The bride and groom were only 14 years old but Catherine would become, in the view of some historians, Europe’s most important woman of the 16th century.
It is tempting to wonder what 21st-century social media and opportunist politicians would have made of that event and its relevance to a continent in turbulent political and religious times.
Mr Macron’s decision to attend the Velodrome Mass has provoked predictable controversy in France.
The far-left France Unbowed leader Jean-Luc Melenchon, never slow to rise to indignation, according to the commentator Denis Carreaux, accuses the President of gatecrashing the visit in flagrant defiance of France’s secular status, established by its 1905 law separating church and state.
Communists share Mr Melenchon’s view but Mr Macron, by no means the first French president to attend a religious service, brushes the polemic aside. "I think it's my place to be there,” he said.
“I won't be there as a Catholic, I'll be there as President of the republic, which is indeed secular. I will not carry out any religious practice during the Mass."
There are, inevitably, people in Marseille who resent the cost, fuss and inconvenience of a papal visit.
"It's going to be unmanageable, the equivalent of three Marseille v Paris Saint-Germain football games all over the Prado,” one disgruntled resident told French media.
For the Catholic church, however, it is an uplifting, socially inclusive occasion.
"When the Pope celebrates Mass at the Velodrome, a place that brings together Marseille in all its diversity, it will be as if he were visiting every Marseillais,” Cardinal Jean-Marc Aveline, Archbishop of Marseille, told the official Vatican news service.

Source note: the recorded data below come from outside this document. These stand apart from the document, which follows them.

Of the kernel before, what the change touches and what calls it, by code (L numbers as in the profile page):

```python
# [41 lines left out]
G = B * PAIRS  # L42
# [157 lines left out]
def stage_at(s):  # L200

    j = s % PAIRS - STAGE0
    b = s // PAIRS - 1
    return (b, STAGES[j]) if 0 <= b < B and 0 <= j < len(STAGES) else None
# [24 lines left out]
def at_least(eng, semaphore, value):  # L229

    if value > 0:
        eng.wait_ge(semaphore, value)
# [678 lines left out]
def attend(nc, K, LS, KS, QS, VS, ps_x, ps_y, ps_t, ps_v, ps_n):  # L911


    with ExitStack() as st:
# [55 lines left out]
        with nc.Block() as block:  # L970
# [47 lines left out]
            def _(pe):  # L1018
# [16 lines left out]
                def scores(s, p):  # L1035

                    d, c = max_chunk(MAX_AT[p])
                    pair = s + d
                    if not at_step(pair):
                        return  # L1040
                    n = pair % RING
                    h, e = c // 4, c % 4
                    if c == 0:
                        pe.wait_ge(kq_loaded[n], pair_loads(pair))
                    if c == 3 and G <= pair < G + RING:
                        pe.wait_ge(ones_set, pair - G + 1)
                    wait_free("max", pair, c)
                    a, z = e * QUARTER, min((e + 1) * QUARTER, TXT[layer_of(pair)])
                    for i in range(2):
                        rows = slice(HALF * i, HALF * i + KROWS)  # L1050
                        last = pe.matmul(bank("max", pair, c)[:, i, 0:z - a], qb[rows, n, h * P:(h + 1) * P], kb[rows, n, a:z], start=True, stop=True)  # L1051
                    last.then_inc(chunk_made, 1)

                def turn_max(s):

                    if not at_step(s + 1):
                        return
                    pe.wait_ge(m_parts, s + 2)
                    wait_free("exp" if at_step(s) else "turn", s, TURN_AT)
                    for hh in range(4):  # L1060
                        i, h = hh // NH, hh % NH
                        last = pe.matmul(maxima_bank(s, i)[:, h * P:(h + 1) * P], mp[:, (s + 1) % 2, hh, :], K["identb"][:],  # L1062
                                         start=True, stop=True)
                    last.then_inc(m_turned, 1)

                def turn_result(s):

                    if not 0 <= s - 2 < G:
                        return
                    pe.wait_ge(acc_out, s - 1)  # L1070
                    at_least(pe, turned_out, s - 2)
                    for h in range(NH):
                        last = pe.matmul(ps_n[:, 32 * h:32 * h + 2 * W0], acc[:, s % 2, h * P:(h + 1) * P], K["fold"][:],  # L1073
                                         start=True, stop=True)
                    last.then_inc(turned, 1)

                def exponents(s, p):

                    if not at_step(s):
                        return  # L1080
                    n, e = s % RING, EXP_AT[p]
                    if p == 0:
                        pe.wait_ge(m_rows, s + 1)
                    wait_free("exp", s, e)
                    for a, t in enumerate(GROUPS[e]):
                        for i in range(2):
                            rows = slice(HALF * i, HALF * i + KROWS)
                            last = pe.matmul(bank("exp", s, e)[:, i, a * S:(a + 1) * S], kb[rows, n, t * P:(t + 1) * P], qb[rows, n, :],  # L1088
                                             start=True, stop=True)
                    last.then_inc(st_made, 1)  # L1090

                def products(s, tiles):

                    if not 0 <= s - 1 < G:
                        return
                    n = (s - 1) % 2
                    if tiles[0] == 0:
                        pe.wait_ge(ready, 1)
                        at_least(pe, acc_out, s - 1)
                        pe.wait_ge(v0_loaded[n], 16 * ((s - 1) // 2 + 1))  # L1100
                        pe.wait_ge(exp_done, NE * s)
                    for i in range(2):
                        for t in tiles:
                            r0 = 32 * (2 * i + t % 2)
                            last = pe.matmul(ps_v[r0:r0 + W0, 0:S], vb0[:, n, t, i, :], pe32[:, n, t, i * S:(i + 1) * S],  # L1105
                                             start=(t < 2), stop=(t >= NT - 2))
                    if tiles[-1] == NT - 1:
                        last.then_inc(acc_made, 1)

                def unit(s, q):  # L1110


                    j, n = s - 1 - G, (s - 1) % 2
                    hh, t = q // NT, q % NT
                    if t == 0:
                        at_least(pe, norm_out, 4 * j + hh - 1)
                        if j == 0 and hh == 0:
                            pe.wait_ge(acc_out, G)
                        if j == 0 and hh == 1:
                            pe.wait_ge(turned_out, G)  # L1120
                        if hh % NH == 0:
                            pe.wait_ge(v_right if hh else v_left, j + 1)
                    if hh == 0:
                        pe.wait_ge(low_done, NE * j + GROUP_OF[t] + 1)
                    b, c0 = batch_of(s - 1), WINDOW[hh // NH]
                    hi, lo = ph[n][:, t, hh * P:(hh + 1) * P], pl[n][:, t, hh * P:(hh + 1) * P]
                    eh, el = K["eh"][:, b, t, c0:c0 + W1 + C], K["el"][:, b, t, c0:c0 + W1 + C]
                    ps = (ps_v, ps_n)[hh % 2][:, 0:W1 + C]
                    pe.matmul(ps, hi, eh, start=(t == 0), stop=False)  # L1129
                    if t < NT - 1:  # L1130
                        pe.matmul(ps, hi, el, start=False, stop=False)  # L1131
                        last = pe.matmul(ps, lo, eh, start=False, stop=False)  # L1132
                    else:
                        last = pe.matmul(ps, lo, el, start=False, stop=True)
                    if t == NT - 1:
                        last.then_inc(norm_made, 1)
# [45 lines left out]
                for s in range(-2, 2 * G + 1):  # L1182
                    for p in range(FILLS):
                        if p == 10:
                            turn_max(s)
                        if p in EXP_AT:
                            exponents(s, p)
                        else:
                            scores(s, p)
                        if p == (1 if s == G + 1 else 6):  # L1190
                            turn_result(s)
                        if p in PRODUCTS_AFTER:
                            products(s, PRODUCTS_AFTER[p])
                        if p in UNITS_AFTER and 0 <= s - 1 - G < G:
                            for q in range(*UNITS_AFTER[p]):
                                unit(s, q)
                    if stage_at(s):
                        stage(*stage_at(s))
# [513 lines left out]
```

“He comes to Marseille to draw our attention to the Mediterranean, the challenges it has to face.”
For the Marseille tourist office, the visit is a “fantastic opportunity” for a city that personifies the spirit of vivre ensemble (different cultures in harmony).
To the archbishop, it is another step in a pilgrimage that began in Lampedusa and has taken Pope Francis to 43 countries, including South Sudan, the Democratic Republic of the Congo and Palestine.
It has been a punishing schedule for a man now 86.
In 2019, he visited Abu Dhabi where he jointly signed, with the Egyptian Grand Iman of Al Azhar, Dr Ahmed Al Tayeb, the Document on Human Fraternity for World Peace and Living Together.
There are political as well as religious dimensions to Pope Francis’s trip to a beautiful and vibrant city that is currently ill at ease with itself, a gesture Cardinal Aveline sees as a reminder that, faced with the drama and human misery of the Mediterranean, France “cannot just look away”.